Staff uncertainty also hinders progress. The Race Equality Foundation found that employees are unsure about how the data they collect will be used, and there is little evidence that managers emphasise the importance of ethnicity data collection during supervision. Some staff also feel awkward asking for this information, fearing they are being invasive, and lack the confidence to explain why it is important.
Recommendations moving forward
A system-wide approach is urgently needed to improve ethnicity data collection, monitor inequalities, and train staff in data capture. Poor-quality ethnicity data is masking health inequalities, and addressing this requires concerted effort.
Having more rigorous ethnicity data collection provides a more nuanced understanding of the issues facing minority populations and enables healthcare systems to focus their efforts on addressing the issues at hand.
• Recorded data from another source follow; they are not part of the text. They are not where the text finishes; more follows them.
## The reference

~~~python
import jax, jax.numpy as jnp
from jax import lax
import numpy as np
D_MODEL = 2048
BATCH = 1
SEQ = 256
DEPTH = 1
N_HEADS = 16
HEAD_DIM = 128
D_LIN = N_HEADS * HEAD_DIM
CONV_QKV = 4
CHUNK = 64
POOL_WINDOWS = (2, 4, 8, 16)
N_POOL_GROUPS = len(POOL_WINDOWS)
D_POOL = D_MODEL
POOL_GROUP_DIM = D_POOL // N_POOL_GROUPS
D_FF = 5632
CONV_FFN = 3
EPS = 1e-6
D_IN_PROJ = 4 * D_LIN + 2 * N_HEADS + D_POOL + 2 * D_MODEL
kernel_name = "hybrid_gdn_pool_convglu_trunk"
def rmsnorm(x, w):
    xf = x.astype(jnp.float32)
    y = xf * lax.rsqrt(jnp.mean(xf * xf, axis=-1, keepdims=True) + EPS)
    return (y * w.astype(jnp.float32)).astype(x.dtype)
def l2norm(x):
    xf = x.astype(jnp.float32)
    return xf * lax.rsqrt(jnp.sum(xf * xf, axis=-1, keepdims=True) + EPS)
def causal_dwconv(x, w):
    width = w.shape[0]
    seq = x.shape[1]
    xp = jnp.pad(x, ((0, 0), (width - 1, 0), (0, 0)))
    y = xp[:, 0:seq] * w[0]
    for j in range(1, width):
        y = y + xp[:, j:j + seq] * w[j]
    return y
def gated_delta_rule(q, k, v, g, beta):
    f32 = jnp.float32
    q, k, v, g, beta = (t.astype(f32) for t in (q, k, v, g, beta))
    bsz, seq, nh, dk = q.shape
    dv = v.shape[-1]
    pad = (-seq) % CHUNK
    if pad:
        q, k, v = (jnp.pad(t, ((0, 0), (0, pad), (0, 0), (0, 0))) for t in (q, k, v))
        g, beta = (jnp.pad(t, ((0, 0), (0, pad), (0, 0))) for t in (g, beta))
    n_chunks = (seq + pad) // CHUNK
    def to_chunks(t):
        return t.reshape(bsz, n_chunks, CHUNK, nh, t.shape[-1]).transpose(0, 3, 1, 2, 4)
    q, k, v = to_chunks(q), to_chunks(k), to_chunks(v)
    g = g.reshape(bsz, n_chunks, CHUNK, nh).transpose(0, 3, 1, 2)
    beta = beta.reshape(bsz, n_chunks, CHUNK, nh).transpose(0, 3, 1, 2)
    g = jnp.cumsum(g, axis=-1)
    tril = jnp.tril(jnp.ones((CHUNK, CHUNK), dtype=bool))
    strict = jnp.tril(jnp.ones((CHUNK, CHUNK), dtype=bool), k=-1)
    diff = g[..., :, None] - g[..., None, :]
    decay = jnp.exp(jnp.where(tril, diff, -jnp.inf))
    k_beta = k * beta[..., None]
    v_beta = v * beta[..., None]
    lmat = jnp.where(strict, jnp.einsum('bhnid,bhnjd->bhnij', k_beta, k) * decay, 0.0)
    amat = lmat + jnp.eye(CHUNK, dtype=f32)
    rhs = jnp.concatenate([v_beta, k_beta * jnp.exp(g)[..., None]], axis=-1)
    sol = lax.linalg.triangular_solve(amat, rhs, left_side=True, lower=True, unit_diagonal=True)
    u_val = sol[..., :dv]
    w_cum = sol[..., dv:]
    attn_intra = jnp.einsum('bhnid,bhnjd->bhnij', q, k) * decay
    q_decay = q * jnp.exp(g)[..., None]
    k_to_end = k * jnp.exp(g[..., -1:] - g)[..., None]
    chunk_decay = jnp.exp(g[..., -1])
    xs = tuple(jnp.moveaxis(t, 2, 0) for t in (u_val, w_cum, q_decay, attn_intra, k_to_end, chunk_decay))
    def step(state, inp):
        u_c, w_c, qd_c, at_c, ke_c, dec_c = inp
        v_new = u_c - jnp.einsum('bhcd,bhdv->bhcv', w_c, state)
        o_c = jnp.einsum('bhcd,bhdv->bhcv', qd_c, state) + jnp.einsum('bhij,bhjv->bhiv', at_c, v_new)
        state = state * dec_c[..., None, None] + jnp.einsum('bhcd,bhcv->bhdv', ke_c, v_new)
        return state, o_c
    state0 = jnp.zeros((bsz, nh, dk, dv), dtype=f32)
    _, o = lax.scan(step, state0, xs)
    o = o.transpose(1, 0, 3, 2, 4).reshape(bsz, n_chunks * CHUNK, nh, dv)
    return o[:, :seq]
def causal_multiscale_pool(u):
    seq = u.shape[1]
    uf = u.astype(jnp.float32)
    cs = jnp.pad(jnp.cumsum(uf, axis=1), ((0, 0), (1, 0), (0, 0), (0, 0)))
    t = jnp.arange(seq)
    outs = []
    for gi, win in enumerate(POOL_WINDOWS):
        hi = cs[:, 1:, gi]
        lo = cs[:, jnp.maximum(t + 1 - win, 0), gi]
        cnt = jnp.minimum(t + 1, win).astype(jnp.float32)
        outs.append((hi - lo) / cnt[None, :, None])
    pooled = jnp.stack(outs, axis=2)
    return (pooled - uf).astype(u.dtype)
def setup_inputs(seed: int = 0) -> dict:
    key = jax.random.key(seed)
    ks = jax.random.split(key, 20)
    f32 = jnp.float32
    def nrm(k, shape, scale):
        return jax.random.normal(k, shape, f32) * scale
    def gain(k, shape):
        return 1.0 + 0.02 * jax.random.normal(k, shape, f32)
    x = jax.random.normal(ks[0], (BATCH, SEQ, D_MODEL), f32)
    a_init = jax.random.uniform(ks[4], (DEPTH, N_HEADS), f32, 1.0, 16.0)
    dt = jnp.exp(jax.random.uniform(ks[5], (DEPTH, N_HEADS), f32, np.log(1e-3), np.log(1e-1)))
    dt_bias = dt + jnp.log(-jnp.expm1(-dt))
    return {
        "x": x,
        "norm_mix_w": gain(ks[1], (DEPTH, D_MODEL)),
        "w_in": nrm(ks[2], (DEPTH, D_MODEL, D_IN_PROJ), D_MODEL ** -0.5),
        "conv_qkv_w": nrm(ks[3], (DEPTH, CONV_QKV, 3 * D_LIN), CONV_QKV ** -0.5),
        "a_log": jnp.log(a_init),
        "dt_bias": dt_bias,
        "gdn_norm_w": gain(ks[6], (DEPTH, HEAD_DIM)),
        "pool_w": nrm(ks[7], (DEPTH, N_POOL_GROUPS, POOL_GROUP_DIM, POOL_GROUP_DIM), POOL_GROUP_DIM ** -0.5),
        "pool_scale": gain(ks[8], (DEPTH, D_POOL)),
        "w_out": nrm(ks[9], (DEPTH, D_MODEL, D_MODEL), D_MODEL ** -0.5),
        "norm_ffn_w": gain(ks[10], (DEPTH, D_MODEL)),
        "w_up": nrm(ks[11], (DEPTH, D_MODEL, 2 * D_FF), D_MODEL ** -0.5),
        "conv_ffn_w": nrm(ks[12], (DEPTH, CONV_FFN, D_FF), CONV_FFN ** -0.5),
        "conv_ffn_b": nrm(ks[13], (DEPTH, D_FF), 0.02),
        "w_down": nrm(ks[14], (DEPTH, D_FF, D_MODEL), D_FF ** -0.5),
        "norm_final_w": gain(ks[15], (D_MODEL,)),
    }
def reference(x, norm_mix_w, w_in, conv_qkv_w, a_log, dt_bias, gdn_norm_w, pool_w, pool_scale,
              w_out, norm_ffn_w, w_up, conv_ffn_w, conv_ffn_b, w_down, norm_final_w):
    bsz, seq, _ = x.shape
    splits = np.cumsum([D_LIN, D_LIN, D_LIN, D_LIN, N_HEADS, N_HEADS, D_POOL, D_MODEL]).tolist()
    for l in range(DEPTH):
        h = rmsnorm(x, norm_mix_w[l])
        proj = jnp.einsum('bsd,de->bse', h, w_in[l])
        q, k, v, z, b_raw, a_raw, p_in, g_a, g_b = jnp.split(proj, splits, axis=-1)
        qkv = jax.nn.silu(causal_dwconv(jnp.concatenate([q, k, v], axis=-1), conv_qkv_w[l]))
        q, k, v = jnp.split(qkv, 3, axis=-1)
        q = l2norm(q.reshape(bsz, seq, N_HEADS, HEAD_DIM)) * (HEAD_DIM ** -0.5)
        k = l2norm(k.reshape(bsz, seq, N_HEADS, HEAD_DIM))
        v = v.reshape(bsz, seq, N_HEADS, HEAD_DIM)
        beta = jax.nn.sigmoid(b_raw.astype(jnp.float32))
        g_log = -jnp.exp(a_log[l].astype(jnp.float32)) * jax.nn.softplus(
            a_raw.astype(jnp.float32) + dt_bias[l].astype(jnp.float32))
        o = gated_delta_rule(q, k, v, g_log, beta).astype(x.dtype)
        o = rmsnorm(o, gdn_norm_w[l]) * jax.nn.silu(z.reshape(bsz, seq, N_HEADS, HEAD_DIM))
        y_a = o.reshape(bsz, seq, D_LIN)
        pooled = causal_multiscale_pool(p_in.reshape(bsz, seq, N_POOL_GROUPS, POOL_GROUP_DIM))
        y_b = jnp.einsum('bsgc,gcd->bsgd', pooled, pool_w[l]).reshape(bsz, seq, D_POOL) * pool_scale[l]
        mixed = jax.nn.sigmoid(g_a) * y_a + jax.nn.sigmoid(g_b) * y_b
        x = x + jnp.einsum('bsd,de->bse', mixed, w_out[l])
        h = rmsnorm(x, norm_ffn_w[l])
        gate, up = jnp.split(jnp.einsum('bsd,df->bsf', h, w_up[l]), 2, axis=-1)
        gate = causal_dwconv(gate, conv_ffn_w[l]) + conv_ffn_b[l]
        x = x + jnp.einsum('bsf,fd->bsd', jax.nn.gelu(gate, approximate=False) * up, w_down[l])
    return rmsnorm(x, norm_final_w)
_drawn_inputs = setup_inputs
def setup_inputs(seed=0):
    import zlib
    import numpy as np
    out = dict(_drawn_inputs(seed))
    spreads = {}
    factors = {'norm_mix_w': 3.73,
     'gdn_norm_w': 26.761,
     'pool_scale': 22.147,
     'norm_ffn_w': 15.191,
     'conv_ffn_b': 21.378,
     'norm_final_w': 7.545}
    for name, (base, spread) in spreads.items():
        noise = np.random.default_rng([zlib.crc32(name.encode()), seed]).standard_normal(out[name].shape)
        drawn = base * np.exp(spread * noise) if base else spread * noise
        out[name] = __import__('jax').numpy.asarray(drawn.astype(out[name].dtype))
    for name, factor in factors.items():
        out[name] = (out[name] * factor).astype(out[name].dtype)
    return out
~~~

We need to be led by the data in order to solve health inequalities.
We can do this by driving:
- Confidence: Build confidence in using data to understand experiences, assess progress, and reduce health inequalities.
- Guidance: Provide clear guidance to improve the understanding, collection, and recording of ethnicity data.
- Procedures: Ensure there are robust procedures in place to monitor the quality of ethnicity data.